Neste contexto, todos os valores pagos pelo clube ao atleta, pelo uso da sua imagem a seu favor e, igualmente, em campanhas publicitárias, álbuns de figurinhas, participações em programas esportivos, etc, se revestem da mesma natureza e compõe a base salarial para todos os efeitos legais e jurídicos.
Portanto, mesmo decorrente deste ajuste, sendo lícita a pacutação da cessão do Direito de Imagem entre atletas e clubes, os valores pagos a este fim devem integrar ao salário para todos os fins, por se tratar de parcela derivada do contrato de trabalho.
Este vem sendo o entendimento majoritário da jurisprudência pátria:
“AGRAVO DE INSTRUMENTO. RECURSO DE REVISTA. DIREITO DE IMAGEM. AJUDA DE CUSTO. INTEGRAÇÃO. ACORDOS COLETIVOS/CONTRARIEDADE. O acórdão recorrido, examinando os fatos e as provas existentes nos autos, constatou que as parcelas referentes a ajuda de custo e direito de imagem eram pagas mensalmente, independentemente de qualquer comprovação de despesa ou de efetivo uso da imagem do autor, descaracterizando, assim, as suas denominações e, na verdade, configurando autêntica remuneração. Agravo conhecido e não provido.
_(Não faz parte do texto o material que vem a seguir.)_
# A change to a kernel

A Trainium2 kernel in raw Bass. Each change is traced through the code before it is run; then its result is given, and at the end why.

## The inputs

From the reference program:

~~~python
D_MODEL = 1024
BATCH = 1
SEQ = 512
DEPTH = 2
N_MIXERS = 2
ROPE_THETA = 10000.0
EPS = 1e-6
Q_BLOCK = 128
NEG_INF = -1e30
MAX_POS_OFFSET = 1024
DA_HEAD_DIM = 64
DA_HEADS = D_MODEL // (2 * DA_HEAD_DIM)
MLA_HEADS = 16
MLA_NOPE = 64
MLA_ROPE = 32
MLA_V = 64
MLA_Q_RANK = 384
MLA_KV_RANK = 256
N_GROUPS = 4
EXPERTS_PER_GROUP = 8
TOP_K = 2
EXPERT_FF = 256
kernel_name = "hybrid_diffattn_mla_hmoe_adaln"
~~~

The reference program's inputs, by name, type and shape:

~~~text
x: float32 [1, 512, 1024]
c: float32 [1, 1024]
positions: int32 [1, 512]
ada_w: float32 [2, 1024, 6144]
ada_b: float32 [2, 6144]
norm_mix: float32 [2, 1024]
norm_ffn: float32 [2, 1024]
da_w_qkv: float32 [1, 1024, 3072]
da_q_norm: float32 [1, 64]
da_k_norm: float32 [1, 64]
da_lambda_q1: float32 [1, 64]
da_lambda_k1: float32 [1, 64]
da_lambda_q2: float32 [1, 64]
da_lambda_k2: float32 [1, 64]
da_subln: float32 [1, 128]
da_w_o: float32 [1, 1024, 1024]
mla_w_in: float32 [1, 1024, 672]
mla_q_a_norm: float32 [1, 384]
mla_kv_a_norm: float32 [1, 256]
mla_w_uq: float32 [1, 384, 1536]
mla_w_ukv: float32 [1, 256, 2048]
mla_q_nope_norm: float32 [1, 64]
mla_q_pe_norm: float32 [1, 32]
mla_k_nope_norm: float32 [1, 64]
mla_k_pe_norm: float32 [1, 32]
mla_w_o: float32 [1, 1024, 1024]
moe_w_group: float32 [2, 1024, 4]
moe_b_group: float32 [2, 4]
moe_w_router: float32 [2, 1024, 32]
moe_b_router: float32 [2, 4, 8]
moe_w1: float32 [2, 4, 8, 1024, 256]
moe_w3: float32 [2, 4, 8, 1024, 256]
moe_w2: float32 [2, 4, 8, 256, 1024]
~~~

Vistos, relatados e discutidos estes autos de Agravo de Instrumento em Recurso de Revista nº TST-AIRR-1770/2004-201-04-40.7, em que é Agravante SPORT CLUBE ULBRA e Agravado LUCIANO MORAES RIBEIRO”. .
Contudo, alguns clubes utilizam tal modalidade contratual como subterfúgio para fraudar os direitos trabalhistas dos atletas.
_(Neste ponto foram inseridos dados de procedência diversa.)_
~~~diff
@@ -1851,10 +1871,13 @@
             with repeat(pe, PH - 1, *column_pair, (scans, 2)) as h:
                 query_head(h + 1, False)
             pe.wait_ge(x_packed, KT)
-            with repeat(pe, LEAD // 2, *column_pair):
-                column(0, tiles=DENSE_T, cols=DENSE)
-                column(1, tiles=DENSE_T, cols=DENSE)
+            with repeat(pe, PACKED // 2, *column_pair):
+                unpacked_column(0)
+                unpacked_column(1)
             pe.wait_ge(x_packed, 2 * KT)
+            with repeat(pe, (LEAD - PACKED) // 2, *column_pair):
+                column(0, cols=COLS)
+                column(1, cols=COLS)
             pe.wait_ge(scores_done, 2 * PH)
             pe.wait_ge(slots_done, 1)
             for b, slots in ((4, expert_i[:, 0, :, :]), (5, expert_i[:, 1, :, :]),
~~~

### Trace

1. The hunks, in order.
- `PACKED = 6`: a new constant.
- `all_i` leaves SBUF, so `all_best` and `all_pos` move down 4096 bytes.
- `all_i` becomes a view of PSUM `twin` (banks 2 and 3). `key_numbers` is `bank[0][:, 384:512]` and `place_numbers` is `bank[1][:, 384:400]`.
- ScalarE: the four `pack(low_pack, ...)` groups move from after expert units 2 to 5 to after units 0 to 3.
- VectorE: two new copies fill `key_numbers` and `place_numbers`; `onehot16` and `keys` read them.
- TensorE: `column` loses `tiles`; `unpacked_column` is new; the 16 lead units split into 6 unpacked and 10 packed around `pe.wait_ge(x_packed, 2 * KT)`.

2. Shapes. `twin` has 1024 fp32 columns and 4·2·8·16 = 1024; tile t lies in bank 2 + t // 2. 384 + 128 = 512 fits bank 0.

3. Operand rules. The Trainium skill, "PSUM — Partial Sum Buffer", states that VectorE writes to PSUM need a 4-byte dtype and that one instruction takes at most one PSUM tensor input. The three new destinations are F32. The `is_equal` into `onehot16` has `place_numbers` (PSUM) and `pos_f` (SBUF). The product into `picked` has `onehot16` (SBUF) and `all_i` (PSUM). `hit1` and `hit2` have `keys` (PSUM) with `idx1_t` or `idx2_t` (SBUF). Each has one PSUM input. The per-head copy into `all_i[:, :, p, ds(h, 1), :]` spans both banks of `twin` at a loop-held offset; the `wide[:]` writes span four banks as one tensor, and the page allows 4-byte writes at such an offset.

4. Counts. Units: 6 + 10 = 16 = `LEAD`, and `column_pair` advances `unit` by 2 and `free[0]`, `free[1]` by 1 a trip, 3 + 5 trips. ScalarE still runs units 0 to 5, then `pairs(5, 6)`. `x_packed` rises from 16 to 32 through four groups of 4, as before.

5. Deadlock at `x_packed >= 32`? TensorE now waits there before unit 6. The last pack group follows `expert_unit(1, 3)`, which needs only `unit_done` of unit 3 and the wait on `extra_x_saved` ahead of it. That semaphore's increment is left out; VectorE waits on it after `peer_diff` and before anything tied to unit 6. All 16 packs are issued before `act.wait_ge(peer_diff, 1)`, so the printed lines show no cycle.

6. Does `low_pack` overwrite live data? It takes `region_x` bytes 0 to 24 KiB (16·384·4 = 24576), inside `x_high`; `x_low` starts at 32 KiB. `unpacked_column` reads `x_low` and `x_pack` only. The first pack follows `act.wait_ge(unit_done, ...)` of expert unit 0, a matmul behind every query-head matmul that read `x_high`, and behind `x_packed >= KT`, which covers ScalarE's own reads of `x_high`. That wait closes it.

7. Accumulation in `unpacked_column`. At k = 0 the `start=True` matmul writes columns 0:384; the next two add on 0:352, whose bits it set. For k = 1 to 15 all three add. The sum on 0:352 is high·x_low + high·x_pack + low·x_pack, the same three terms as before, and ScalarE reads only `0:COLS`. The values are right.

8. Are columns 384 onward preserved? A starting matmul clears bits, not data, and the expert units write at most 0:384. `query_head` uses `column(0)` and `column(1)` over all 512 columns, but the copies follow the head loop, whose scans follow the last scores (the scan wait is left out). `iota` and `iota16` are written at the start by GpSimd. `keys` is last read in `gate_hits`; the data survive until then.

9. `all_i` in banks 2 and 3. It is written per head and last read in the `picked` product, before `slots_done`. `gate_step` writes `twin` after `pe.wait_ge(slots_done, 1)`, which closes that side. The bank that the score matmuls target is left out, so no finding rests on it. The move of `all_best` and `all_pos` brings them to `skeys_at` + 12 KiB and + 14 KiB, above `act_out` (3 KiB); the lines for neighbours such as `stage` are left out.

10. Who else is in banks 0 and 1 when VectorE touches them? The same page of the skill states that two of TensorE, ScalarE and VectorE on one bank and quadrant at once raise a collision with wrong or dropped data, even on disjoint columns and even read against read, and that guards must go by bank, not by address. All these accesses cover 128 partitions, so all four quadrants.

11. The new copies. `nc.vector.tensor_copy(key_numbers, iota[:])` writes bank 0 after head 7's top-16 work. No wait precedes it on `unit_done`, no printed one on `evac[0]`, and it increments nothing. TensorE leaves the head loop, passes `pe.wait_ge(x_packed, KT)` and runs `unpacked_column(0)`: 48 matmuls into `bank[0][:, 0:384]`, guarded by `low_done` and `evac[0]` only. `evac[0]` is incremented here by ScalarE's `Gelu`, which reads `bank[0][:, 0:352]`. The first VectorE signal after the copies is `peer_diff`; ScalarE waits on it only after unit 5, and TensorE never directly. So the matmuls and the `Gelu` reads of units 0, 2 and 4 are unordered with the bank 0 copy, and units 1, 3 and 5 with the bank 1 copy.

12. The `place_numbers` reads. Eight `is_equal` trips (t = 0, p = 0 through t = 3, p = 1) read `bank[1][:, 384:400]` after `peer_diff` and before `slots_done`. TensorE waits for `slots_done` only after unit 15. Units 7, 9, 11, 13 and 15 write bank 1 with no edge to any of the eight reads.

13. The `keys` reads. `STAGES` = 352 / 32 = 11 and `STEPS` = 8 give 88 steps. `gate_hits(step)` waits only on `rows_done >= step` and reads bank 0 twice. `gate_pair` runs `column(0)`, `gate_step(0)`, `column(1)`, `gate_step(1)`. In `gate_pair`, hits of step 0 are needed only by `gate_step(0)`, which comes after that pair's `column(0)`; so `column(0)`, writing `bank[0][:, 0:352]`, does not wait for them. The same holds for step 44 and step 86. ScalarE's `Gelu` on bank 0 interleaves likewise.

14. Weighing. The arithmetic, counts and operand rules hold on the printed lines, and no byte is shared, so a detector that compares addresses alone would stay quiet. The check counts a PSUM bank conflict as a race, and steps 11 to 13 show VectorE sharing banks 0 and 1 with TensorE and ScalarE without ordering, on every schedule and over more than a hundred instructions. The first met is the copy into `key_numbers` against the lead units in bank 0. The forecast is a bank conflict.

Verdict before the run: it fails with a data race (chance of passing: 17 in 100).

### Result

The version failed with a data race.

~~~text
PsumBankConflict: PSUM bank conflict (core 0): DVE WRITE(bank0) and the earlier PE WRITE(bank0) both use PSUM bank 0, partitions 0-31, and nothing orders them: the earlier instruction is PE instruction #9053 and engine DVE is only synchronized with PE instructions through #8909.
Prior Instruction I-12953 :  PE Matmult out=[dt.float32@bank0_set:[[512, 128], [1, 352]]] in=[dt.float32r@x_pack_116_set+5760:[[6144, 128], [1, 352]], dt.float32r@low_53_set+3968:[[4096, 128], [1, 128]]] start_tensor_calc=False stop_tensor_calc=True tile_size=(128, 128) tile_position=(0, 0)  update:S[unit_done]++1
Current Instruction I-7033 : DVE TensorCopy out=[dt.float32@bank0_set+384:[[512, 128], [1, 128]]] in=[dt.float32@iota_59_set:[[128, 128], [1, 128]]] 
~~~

Ocorre que, em não se configurando estes casos acima narrados, ou seja, em não possuindo o atleta empregado notoriedade suficiente para que o seu clube beneficie-se da sua exposição, não há que se falar em cessão do Direito de Imagem.
Ademais, demonstra-se também fraudulento o contrato de Imagem em quantia muito superior àquela destinada ao pagamento do salário do atleta, com o objetivo claro do clube de esquivar-se dos encargos sociais incidentes sobre o salário.
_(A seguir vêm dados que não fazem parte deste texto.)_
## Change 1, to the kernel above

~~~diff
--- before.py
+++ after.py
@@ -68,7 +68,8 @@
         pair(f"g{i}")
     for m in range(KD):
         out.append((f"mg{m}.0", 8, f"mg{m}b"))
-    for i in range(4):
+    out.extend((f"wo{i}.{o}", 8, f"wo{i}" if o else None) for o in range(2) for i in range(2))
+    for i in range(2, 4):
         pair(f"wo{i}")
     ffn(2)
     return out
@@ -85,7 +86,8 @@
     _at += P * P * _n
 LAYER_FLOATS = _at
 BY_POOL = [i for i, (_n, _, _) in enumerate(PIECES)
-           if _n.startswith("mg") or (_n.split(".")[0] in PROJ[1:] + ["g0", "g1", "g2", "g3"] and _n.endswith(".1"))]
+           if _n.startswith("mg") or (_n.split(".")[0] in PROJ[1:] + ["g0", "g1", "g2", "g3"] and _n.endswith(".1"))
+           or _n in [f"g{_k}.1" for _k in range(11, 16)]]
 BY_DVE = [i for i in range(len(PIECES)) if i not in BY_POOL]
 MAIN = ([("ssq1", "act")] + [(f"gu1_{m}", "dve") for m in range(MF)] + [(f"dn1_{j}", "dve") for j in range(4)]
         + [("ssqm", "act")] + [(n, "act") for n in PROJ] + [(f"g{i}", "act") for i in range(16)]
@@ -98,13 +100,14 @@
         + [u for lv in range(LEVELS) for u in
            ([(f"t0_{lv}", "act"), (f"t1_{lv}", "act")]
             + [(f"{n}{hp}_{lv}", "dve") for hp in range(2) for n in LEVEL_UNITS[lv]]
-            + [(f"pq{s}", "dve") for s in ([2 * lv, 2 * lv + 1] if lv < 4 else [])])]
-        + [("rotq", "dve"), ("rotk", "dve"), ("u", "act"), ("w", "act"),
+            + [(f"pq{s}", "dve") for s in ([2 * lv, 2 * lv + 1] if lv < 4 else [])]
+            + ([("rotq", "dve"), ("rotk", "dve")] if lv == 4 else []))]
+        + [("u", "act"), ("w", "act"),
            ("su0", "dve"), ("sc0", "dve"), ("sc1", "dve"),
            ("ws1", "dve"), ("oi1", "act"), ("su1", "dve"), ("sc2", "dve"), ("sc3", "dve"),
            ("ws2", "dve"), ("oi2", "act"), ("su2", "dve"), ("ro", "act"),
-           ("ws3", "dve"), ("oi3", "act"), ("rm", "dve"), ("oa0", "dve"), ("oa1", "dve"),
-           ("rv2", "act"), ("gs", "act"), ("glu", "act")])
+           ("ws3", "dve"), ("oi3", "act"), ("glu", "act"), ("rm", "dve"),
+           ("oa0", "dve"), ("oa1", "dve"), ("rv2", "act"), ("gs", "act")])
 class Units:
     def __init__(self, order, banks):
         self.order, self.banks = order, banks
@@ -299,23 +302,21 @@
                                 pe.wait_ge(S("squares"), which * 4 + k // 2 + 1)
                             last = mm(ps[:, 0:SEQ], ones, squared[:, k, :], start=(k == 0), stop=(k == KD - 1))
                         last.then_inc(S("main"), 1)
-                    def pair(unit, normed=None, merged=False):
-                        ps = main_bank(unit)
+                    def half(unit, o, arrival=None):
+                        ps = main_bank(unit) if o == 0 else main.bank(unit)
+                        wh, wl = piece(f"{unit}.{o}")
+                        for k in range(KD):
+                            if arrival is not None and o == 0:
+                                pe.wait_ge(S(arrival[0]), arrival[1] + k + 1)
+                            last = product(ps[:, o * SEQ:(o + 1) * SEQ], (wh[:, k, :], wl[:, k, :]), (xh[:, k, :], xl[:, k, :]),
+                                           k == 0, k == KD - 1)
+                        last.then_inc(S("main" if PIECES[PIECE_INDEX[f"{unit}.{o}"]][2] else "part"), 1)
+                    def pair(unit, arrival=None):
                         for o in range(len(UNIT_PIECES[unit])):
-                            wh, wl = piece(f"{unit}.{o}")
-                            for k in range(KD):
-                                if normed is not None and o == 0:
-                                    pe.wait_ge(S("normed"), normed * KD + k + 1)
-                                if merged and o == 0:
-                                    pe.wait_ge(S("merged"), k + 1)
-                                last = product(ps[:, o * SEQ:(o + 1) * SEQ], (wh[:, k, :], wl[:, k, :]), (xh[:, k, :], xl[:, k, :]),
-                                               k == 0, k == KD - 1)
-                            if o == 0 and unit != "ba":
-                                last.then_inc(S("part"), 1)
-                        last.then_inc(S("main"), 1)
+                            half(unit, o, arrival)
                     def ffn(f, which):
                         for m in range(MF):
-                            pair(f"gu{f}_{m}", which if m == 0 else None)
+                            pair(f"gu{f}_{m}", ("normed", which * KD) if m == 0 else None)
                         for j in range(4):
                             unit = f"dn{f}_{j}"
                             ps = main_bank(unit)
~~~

Nestes casos, em se verificando a existência desta pactuação, deve esta ser considerada nula de pleno direito, nos termos do já citado art. 9º. da CLT, já que o intuito é, claramente, fraude aos direitos trabalhistas do empregado.
Isso porque, na maioria dos casos em que há celebração do contrato para cessão do Direito de Imagem, não há nenhuma utilização, efetiva, da imagem do atleta, que não aquela vinculada aos espetáculos (jogos).
Assim, quando não há nenhuma veiculação da imagem do atleta como “ponte” de divulgação da marca do clube, não há como se conferir validade ao Contrato que prevê a cessão da imagem do empregado, já que o objetivo, claramente, é fraudar os direitos deste.
Tal ilação deriva da aplicação do Princípio da Primazia da Realidade, pelo qual, na análise do contrato de trabalho, deve-se dar prioridade ao que acontece na prática, em detrimento daquilo que consta em documentos.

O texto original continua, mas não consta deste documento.